When you choose option number 3, please remember to respect the environment. Don't cut rare flowers. Don't remove an animal (Insects and arachnids are animals, too.) from its environment without returning it safely. Don't trample your neighbor's petunias. (That last one is for your own protection.) Use a little common sense and show some respect for the planet.
One of the great things about shooting nature this way is that most of your projects won't require a lot of space or an expensive studio setup. You can do a lot on your kitchen table, especially with a small tabletop studio kit. I like the MS20 Tabletop Photo Studio Kit from ProCyc MyStudio®, because it's compact, simple and versatile and provides a full cyclorama background. My dining table is next to a big, south-facing window, so when the sun is in the right place, I can diffuse the light with sheer curtains and use the reflectors in the kit to control shadows. If I don't like the window light, I can shut the curtains and use the light stand and 5000K light source in the kit.

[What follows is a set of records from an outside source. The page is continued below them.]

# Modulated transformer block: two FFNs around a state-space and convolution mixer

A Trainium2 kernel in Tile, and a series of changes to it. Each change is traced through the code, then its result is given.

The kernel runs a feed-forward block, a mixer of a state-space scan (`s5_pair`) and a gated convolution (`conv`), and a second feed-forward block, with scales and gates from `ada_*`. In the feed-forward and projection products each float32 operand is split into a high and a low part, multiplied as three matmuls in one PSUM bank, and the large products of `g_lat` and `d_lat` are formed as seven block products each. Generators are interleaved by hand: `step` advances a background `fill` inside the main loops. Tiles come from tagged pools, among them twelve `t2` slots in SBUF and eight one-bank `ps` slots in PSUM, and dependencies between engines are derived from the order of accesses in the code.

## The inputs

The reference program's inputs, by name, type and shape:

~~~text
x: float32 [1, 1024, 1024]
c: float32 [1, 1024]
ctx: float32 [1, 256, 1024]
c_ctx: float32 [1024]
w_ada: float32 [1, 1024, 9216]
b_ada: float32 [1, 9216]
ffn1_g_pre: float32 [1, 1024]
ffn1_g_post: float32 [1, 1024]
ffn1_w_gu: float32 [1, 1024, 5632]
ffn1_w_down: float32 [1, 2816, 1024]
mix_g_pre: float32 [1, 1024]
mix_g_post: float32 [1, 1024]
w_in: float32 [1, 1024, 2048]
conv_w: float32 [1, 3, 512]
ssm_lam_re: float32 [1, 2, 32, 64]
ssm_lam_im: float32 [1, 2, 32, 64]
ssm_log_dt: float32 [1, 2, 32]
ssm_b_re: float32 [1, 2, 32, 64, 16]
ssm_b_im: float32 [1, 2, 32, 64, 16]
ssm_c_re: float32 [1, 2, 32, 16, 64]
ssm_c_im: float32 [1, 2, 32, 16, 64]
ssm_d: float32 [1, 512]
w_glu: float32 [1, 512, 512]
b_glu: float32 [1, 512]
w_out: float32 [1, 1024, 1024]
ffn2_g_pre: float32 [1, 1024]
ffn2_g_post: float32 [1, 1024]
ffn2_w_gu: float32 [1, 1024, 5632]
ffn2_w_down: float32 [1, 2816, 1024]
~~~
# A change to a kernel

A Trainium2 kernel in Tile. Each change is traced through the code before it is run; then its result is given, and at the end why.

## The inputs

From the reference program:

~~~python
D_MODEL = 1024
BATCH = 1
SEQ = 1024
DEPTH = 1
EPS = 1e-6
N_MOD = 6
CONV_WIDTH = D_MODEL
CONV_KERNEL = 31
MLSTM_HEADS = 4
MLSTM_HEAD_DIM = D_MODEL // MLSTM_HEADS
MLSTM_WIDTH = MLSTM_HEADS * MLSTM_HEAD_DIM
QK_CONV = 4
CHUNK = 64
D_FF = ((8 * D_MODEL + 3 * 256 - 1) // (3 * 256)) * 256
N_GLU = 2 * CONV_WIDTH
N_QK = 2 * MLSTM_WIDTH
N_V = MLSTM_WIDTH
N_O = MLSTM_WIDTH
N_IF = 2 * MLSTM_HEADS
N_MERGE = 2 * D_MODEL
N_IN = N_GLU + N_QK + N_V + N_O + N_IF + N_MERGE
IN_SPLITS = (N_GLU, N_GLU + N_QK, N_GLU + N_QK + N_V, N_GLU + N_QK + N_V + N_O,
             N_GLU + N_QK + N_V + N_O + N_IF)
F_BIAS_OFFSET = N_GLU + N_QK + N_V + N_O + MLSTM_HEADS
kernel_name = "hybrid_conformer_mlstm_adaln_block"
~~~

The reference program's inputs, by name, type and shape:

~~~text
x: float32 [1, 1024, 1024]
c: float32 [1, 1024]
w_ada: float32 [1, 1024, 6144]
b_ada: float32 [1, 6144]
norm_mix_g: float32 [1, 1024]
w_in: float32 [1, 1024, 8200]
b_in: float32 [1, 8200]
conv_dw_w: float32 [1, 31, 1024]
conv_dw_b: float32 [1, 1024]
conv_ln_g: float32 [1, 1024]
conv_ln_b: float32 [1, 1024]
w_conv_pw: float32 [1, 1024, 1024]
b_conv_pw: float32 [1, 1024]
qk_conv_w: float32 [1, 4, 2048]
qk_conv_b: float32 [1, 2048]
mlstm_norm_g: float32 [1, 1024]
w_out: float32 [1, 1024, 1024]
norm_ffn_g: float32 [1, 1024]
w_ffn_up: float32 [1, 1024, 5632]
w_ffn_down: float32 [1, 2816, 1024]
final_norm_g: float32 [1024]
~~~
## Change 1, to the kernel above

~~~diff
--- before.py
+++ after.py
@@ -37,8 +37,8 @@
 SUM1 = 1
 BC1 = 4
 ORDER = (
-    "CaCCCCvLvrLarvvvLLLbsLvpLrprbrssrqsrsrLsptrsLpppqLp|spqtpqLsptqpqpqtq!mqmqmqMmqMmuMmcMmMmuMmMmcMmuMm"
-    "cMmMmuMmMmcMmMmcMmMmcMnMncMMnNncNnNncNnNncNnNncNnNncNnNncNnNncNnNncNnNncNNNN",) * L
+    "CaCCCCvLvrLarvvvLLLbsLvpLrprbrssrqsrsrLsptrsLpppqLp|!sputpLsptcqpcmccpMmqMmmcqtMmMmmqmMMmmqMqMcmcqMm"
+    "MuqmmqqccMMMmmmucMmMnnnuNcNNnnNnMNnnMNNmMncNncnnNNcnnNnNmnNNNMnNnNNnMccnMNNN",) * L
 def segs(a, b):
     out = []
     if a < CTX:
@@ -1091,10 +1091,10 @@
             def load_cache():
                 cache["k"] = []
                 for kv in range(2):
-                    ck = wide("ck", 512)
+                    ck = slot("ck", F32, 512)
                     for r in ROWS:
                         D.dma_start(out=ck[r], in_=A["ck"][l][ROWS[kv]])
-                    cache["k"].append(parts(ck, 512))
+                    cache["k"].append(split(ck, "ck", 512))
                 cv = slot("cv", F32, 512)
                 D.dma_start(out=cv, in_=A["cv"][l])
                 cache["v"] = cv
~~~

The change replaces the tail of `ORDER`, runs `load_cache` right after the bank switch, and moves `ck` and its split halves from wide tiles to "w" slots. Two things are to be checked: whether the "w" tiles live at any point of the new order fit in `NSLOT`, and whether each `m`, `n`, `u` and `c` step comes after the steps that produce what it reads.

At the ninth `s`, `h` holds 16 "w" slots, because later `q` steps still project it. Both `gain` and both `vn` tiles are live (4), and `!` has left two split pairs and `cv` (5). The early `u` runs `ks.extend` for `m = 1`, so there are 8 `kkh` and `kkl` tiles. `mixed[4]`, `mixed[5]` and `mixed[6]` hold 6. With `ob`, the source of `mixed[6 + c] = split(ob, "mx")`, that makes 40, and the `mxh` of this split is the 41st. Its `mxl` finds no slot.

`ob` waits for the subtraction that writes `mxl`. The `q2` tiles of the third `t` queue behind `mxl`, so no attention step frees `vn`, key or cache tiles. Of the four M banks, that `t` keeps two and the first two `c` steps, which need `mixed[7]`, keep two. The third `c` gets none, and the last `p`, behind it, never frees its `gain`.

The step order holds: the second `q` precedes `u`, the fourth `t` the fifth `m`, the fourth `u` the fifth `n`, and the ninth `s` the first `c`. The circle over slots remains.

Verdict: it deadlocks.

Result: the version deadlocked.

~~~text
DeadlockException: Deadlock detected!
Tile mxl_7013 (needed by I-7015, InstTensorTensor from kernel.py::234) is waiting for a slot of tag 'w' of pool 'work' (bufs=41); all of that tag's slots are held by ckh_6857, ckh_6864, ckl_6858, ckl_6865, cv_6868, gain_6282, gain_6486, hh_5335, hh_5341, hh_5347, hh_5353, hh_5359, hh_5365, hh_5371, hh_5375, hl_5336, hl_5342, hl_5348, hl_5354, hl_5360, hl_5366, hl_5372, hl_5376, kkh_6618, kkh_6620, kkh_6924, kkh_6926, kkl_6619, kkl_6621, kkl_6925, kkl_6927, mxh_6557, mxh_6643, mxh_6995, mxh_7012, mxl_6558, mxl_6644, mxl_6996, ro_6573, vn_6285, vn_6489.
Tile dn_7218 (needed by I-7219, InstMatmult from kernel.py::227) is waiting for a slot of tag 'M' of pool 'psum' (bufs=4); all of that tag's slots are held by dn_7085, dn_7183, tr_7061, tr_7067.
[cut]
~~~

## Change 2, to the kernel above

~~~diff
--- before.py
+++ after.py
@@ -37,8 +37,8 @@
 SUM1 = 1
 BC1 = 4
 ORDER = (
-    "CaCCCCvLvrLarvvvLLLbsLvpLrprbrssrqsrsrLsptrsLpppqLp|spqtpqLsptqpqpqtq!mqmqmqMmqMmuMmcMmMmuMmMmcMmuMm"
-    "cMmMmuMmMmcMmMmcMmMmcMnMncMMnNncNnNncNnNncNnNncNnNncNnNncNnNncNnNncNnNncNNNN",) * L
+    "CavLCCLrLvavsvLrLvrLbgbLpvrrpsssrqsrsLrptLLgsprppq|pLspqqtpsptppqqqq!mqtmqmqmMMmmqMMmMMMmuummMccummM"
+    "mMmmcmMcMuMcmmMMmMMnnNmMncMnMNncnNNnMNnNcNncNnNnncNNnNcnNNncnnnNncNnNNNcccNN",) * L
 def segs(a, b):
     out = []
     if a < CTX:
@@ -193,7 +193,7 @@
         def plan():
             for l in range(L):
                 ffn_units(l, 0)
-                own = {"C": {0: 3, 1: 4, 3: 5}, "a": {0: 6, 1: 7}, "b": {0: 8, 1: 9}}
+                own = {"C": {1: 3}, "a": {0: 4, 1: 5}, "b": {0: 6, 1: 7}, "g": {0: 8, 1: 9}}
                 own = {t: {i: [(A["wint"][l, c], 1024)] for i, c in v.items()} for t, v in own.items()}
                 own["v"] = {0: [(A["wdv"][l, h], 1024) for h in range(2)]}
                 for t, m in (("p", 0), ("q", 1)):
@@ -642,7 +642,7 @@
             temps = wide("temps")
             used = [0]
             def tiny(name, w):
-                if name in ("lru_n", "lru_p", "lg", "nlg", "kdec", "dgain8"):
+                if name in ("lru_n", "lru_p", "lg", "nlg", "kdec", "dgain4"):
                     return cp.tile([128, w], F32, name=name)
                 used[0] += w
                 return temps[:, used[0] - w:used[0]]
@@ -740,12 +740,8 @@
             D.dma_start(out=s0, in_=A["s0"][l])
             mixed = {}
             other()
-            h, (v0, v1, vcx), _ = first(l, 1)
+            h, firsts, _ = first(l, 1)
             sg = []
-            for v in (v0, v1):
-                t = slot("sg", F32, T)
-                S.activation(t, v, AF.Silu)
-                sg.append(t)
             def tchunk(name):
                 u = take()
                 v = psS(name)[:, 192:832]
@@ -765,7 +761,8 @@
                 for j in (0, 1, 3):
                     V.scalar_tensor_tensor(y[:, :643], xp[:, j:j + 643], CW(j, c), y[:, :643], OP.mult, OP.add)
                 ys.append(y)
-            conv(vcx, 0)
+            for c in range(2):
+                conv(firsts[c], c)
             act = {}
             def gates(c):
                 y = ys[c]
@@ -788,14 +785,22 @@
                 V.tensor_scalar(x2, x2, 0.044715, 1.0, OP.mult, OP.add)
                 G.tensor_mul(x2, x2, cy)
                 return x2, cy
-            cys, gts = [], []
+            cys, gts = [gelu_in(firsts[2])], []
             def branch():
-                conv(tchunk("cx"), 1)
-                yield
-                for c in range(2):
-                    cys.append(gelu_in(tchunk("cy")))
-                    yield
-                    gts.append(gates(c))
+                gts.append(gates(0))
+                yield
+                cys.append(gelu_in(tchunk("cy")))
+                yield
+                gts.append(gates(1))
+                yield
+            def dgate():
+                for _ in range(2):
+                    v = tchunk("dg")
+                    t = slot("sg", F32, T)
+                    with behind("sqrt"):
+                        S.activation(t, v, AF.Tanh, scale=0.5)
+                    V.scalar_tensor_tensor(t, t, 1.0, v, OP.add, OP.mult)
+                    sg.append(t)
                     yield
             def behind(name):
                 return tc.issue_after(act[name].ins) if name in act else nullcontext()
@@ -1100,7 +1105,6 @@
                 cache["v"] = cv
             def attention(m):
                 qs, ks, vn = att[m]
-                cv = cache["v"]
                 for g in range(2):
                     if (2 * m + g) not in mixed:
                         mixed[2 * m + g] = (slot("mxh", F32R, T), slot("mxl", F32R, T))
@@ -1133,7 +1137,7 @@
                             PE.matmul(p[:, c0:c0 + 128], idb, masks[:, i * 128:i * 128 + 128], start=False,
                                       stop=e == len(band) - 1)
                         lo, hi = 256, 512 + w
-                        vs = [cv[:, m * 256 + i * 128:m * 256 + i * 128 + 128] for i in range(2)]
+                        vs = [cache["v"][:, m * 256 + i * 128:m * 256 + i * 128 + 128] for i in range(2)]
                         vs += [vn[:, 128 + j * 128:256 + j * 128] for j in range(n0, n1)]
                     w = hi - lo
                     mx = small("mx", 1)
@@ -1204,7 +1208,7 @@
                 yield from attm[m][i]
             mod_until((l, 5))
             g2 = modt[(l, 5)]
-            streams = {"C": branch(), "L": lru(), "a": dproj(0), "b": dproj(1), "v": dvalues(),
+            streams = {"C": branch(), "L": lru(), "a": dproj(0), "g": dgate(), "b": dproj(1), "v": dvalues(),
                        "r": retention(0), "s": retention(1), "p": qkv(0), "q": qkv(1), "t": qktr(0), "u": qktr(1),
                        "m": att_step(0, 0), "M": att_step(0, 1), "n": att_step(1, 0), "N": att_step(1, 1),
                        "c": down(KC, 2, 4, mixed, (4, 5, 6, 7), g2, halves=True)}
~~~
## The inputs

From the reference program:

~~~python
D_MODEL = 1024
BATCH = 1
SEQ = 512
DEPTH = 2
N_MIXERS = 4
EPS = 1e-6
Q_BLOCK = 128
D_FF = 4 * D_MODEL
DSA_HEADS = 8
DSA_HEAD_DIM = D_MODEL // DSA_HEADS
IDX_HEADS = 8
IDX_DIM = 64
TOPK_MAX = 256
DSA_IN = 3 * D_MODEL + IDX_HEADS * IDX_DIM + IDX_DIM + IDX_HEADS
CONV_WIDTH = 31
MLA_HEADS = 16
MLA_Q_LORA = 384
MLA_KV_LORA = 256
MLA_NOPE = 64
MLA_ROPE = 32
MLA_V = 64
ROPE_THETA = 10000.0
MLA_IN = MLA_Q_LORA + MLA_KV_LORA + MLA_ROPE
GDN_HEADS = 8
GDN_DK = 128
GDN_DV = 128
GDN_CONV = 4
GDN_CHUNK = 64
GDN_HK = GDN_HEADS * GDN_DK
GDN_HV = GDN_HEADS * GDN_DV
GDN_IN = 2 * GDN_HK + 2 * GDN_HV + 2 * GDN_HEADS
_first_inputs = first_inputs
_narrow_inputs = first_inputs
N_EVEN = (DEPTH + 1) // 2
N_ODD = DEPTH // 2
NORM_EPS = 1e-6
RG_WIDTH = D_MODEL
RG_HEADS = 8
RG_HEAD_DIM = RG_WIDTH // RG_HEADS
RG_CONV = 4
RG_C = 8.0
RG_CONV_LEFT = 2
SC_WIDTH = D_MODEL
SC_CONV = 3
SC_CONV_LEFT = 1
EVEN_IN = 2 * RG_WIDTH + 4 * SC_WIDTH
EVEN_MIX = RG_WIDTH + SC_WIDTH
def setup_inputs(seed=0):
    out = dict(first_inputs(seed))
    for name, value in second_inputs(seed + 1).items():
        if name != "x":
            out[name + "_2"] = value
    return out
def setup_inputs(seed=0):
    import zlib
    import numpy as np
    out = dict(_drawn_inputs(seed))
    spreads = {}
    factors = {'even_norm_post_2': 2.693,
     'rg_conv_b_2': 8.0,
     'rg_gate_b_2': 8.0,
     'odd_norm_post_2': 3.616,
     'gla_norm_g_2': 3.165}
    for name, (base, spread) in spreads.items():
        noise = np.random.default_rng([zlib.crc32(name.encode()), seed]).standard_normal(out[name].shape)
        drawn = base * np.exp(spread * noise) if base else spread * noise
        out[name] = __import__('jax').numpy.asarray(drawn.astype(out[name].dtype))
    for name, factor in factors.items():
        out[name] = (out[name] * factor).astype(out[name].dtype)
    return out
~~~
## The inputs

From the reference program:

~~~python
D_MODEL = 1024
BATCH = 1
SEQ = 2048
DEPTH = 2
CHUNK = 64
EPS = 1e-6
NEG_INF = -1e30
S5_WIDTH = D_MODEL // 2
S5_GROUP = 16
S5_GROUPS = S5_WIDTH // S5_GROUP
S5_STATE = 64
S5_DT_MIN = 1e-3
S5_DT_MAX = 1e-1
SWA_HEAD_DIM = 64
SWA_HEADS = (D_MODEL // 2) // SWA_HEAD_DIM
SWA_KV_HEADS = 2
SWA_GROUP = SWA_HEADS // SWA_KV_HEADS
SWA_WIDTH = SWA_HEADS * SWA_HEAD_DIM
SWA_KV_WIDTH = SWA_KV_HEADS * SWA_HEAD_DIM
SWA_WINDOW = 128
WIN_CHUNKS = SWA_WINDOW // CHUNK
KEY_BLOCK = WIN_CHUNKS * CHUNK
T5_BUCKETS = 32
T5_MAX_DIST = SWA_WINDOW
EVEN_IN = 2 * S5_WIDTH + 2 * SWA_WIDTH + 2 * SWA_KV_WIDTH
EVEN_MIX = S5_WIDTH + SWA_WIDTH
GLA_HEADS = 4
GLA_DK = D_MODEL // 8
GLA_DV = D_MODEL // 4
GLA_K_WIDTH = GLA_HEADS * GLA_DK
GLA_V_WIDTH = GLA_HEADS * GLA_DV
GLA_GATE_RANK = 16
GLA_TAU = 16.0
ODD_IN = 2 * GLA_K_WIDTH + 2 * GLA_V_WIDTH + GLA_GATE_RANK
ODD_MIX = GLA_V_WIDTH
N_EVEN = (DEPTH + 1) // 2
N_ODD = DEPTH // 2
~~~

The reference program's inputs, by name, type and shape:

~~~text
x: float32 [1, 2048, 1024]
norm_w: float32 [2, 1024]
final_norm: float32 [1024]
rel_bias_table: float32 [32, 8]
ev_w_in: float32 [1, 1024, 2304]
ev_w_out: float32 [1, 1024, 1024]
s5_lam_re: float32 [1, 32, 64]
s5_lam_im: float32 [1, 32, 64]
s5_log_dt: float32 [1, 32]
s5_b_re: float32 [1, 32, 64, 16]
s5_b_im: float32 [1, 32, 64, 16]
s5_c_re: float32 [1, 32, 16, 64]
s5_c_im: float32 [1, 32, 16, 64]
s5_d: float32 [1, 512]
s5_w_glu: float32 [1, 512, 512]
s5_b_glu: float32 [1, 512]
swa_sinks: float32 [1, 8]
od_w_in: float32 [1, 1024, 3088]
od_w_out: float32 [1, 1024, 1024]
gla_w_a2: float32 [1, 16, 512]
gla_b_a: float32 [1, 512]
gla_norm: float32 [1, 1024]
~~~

With this kind of setup, not only do you have more control over lighting, background and other elements, you can avoid having to lay on your belly or turn yourself upside-down to get the correct angle. Adjustments are easy to make and you'll have a little more latitude with depth of field, too, because you've eliminated the background distractions. Obviously, things like bokeh effects won't be quite as easy to create, but with a good, clean background, adding anything in post-processing is much easier than eliminating clutter from outdoor shots.
Shooting nature indoors isn't always going to be the best choice, but it's something that you should be keeping in mind when the situation or the project calls for it. There will be times when it's the most practical way to get the effect you want without the trouble you'd have to go to outside. Give it a try!